Laser Beam Welding – Definition, Block Diagram and Workings:
Laser beam welding is a welding process that uses the heat from a laser beam impinging on the joint. The process is used without a shielding gas and without the application of pressure. The laser is a device that produces a concentrated coherent light beam by stimulating electronic or molecular transitions to lower energy levels. The word laser is an acronym for “light amplification by stimulated emission of radiation“. The laser beam is a highly concentrated source of energy which has many applications. It can be used for welding, for cutting metals and non-metals, for surface heat treating of metals, and for cladding by fusing powders to base materials. It can also be used for brazing and soldering, and for drilling, machining, and marking. It is also used in other fields : medicine, communications, marking and surveying.
There are two basic types of lasers employed in metal working. The original types are the solid state lasers, which use a solid sodium. The second type are the gas lasers, which normally use a mixture of helium, nitrogen, and CO2 gas in a tube. In either case, when the medium is excited, it emits photons, which become the laser beam.
A gas laser beam is shown in Fig. 6.16. Excitation of gas laser is by means of high-voltage low-current electric power. The electrical discharge excites the CO2 molecules, which on returning to their original state, emit photons. Mirrors are placed on both ends of the tube, one entirely reflective and the other with small partially transmissive area to permit the beam to exit.

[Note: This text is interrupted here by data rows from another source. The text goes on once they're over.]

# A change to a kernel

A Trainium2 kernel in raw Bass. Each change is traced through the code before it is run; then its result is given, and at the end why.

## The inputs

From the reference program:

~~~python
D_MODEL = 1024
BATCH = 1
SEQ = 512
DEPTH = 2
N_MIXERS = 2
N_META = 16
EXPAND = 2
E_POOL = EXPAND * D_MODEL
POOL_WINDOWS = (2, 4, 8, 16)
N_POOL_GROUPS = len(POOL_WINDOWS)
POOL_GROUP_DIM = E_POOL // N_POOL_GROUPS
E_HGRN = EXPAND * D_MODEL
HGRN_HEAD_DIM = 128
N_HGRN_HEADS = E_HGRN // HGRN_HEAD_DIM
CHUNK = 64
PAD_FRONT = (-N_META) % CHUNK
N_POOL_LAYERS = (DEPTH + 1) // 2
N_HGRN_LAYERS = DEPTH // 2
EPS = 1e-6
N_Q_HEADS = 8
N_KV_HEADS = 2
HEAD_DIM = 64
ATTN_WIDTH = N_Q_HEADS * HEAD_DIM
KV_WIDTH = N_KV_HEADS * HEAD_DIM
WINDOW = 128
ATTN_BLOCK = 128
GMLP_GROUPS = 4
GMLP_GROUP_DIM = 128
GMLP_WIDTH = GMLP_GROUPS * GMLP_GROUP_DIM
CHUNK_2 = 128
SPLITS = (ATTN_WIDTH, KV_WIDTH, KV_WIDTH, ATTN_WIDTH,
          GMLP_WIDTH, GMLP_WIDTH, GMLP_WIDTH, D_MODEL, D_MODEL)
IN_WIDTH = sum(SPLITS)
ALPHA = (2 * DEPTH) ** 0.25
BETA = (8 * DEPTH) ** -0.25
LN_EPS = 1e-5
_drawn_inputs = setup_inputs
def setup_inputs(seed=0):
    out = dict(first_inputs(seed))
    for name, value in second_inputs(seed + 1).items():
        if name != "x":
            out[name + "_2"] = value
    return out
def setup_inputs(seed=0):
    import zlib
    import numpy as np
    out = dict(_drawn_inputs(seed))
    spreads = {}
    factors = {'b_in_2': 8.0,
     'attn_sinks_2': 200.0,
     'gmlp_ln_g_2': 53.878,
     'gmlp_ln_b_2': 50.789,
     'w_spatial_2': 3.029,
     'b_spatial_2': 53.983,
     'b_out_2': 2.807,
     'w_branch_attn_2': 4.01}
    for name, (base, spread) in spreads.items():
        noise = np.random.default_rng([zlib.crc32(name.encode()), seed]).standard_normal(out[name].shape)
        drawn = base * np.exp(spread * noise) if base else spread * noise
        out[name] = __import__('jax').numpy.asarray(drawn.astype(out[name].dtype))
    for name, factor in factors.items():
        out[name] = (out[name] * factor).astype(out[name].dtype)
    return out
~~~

This forms a cavity in which photons builds up. The freed photons travel between the mirrors and excite the CO2 molecules, starting a chain reaction of photon emissions. A stream of photons, the laser beam, exits through the unsilvered section of the one mirror. The wavelength of the laser beam is 10.6 μm. This wavelength is longer and does not have the safety problems of the short wavelength beam. The CO2 gas lasers can be operated in the continuous wave mode or in the pulsed mode.

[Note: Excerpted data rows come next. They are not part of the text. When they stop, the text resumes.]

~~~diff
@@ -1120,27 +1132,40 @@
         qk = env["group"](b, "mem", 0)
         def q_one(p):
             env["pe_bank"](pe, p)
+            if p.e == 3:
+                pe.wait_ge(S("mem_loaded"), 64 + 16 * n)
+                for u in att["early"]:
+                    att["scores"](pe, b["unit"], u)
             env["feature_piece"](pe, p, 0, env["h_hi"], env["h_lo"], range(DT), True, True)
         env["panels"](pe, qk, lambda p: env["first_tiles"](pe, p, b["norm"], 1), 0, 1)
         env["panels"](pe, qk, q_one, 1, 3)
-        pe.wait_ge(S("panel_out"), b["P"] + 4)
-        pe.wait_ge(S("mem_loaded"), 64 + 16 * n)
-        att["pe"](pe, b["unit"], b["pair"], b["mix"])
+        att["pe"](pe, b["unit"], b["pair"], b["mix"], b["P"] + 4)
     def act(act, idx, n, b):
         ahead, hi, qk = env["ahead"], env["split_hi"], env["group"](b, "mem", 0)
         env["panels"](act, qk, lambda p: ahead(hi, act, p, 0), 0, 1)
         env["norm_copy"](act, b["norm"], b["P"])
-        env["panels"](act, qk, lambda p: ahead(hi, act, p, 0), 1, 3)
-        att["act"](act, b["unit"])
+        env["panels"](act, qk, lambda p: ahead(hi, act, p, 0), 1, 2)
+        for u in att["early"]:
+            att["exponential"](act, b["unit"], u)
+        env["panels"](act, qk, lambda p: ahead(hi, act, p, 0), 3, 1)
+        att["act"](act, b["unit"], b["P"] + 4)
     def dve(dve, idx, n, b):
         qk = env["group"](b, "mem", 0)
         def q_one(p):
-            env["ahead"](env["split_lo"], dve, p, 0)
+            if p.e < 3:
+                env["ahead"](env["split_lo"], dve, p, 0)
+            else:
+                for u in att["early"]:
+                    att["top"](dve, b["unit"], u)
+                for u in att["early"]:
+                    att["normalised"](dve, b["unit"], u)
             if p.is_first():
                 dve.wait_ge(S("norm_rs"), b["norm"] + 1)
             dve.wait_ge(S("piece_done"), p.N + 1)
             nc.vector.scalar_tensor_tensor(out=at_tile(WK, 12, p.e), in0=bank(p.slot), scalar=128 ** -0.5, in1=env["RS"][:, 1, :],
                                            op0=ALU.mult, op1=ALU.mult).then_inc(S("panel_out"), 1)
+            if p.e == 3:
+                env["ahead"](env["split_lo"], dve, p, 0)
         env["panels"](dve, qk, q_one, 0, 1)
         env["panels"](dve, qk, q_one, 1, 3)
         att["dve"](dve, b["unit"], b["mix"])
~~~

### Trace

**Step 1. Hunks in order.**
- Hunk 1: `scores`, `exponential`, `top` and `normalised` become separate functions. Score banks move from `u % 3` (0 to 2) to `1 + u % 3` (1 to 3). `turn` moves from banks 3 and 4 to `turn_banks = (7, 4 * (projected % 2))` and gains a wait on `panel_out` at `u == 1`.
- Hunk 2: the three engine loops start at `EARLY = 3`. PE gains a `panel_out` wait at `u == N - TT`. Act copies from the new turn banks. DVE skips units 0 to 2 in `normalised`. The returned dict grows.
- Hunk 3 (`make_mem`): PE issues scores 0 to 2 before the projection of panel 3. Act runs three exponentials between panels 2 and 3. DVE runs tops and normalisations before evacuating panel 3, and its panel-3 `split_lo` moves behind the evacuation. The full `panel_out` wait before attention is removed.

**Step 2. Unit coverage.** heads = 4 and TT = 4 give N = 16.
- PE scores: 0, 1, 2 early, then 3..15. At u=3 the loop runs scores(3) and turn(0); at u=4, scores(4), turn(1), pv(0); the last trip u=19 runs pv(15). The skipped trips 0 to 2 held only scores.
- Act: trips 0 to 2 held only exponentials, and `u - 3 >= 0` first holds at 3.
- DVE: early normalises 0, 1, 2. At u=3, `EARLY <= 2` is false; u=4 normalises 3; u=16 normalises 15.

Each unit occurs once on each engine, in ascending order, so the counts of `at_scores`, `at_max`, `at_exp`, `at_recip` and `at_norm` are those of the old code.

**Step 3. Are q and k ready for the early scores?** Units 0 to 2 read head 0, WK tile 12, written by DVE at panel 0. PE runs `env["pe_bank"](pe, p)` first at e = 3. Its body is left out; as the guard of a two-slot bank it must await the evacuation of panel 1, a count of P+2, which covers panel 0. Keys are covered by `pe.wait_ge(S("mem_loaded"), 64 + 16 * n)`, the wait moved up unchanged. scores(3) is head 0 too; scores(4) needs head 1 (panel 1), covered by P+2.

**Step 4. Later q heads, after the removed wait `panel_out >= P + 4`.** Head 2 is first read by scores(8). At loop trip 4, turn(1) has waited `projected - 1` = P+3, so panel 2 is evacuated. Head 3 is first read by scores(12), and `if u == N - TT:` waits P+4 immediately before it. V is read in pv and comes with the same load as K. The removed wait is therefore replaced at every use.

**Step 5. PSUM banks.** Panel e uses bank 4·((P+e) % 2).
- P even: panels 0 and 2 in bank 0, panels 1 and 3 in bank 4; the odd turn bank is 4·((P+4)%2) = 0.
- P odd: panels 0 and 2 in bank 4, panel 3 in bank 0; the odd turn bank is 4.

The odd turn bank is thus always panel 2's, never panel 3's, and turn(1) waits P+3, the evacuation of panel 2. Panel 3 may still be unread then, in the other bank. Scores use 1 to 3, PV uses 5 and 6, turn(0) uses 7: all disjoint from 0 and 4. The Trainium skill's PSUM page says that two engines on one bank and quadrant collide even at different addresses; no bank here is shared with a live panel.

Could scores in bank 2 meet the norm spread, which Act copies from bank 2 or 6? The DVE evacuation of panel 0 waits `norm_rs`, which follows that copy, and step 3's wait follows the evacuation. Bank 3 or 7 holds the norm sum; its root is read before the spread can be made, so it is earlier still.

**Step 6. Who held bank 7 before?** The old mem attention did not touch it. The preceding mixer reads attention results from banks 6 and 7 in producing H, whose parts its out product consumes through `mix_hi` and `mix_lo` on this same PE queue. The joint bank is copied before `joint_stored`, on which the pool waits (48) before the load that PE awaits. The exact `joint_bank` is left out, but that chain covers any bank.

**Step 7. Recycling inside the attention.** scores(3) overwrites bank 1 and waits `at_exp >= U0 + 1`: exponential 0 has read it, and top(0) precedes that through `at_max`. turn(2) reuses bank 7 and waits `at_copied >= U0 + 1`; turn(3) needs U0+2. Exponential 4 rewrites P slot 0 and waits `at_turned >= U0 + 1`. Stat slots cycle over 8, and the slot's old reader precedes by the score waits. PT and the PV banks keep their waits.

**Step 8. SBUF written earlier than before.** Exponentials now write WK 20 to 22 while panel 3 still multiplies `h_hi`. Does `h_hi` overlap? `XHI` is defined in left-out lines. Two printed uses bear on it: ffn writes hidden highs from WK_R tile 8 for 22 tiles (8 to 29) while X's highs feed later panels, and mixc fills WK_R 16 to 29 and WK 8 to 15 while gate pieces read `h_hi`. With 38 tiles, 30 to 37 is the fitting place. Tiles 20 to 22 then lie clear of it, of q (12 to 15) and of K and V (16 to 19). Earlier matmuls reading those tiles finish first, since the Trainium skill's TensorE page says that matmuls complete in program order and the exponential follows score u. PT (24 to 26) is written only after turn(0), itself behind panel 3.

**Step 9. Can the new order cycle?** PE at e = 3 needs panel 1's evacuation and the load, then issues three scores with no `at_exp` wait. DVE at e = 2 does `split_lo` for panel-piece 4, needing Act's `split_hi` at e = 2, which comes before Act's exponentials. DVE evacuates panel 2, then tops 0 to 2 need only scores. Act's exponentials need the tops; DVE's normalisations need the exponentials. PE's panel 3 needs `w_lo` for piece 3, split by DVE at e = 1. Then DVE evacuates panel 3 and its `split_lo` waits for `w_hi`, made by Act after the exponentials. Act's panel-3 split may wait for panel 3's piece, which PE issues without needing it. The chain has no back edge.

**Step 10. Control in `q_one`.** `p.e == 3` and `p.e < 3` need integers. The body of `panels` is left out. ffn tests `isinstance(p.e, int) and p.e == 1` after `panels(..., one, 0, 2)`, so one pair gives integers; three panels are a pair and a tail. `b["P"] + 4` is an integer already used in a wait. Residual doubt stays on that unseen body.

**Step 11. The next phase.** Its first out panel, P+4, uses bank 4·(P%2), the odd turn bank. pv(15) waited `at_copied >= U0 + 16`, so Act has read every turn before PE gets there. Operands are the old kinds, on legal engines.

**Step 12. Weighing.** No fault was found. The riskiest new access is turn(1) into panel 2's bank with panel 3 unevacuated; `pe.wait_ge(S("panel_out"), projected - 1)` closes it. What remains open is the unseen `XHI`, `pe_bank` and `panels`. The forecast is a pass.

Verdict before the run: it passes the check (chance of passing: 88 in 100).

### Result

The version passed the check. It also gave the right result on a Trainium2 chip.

There are several types of CO2 lasers. The early or low powered type used a “sealed tube” which has a power output of from 3 to 100 W. The axial flow type, which is more complex method of producing laser beams, will produce from 50 to 2,000 W average output power. Another type, known as the transverse flow type, has an average output power of from 2 to 15 kW. The laser power supply system is called an oscillator. These different types of CO2 lasers involve different designs of the beam-producing apparatus. The size of the apparatus and the efficiency of the system are different.
The laser beam is very intense and unidirectional but can be focused and reflected in the same way as an ordinary light beam. The focus size is controlled by the choice of lenses and mirrors and the distance to the workpiece. The spot size can be made as small as 1 mm to up to 12 mm. The smaller focus spot size is used for cutting and welding, and the larger spot size is used for heat treating. The laser beam can be used in open air and can be transmitted long distances with only minimal loss of power.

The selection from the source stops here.